Your goal ->
Give again, word for word, every line below from the one that has "slot == 3 else 0))" through the one that has "4, 1)], min_val=1, max_val=ITEMS)", both included, and no others.

Raw data ->
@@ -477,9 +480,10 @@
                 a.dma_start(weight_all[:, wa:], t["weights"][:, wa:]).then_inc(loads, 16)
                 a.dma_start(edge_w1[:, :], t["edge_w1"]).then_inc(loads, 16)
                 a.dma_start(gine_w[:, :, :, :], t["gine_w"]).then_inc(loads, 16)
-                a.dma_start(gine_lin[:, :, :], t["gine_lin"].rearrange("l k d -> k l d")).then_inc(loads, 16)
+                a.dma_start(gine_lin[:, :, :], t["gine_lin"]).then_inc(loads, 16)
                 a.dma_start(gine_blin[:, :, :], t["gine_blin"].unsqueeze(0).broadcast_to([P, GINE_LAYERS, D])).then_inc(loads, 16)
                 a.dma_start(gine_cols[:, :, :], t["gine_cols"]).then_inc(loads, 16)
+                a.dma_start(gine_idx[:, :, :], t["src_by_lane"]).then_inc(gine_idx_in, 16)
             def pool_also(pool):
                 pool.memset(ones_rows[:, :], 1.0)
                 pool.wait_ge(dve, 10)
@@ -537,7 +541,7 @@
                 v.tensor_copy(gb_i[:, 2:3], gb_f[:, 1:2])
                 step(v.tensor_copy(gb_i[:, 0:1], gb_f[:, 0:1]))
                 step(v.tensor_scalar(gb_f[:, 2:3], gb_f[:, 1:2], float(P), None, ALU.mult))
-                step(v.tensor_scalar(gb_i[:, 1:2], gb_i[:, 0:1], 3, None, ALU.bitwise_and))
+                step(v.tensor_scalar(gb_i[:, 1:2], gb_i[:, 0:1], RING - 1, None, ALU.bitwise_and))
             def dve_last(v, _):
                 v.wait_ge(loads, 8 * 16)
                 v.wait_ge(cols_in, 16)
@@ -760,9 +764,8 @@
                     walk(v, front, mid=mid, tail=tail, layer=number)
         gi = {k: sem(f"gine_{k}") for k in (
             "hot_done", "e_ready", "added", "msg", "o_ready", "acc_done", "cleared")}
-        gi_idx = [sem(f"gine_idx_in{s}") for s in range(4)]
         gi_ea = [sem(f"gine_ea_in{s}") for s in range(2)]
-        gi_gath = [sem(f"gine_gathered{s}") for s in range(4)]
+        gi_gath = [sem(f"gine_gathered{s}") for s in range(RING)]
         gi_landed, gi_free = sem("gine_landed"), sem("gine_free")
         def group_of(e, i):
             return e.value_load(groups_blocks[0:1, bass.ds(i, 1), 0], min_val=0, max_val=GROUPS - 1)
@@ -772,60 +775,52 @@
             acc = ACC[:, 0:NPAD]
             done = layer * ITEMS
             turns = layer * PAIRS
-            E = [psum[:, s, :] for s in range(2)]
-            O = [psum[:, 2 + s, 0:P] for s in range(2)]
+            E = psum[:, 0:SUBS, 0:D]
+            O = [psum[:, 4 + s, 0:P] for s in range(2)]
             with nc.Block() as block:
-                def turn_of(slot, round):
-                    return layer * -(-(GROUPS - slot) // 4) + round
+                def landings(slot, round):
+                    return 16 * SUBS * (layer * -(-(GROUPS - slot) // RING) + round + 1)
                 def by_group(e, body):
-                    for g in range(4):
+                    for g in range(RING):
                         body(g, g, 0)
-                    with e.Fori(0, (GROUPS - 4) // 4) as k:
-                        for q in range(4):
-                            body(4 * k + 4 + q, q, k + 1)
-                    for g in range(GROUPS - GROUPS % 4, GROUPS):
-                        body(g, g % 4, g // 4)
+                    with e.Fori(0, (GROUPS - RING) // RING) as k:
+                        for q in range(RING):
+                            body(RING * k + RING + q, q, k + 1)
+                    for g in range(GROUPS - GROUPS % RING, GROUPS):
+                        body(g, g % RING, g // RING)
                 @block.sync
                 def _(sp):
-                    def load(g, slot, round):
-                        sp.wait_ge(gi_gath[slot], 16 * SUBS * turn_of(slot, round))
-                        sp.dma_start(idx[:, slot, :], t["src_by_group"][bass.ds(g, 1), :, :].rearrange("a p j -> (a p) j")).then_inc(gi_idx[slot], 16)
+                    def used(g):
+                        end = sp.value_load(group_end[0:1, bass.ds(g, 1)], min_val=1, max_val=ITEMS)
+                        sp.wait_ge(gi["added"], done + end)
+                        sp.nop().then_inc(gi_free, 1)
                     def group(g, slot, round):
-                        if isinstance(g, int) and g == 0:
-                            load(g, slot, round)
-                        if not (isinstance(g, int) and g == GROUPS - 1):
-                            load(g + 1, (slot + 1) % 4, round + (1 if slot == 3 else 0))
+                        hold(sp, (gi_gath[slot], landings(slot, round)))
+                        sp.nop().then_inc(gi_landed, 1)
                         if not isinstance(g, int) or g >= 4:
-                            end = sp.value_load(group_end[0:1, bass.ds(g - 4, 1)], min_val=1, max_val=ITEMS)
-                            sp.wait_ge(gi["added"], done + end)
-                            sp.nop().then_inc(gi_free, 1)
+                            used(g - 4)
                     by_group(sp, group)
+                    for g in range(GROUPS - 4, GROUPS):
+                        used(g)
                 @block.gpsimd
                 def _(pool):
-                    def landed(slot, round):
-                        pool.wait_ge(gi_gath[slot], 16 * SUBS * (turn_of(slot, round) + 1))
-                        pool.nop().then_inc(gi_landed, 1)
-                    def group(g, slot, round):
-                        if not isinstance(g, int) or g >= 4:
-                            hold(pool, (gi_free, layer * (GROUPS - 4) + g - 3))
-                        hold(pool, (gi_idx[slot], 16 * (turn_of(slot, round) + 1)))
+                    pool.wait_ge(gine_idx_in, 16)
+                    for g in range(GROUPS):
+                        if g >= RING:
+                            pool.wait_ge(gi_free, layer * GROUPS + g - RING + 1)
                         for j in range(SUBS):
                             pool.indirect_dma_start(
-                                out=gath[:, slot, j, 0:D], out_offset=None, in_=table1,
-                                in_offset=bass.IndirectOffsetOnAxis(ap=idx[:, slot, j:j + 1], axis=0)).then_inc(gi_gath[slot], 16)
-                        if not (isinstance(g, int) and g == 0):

Answer for the task ->
-                            load(g + 1, (slot + 1) % 4, round + (1 if slot == 3 else 0))
+                        hold(sp, (gi_gath[slot], landings(slot, round)))
+                        sp.nop().then_inc(gi_landed, 1)
                         if not isinstance(g, int) or g >= 4:
-                            end = sp.value_load(group_end[0:1, bass.ds(g - 4, 1)], min_val=1, max_val=ITEMS)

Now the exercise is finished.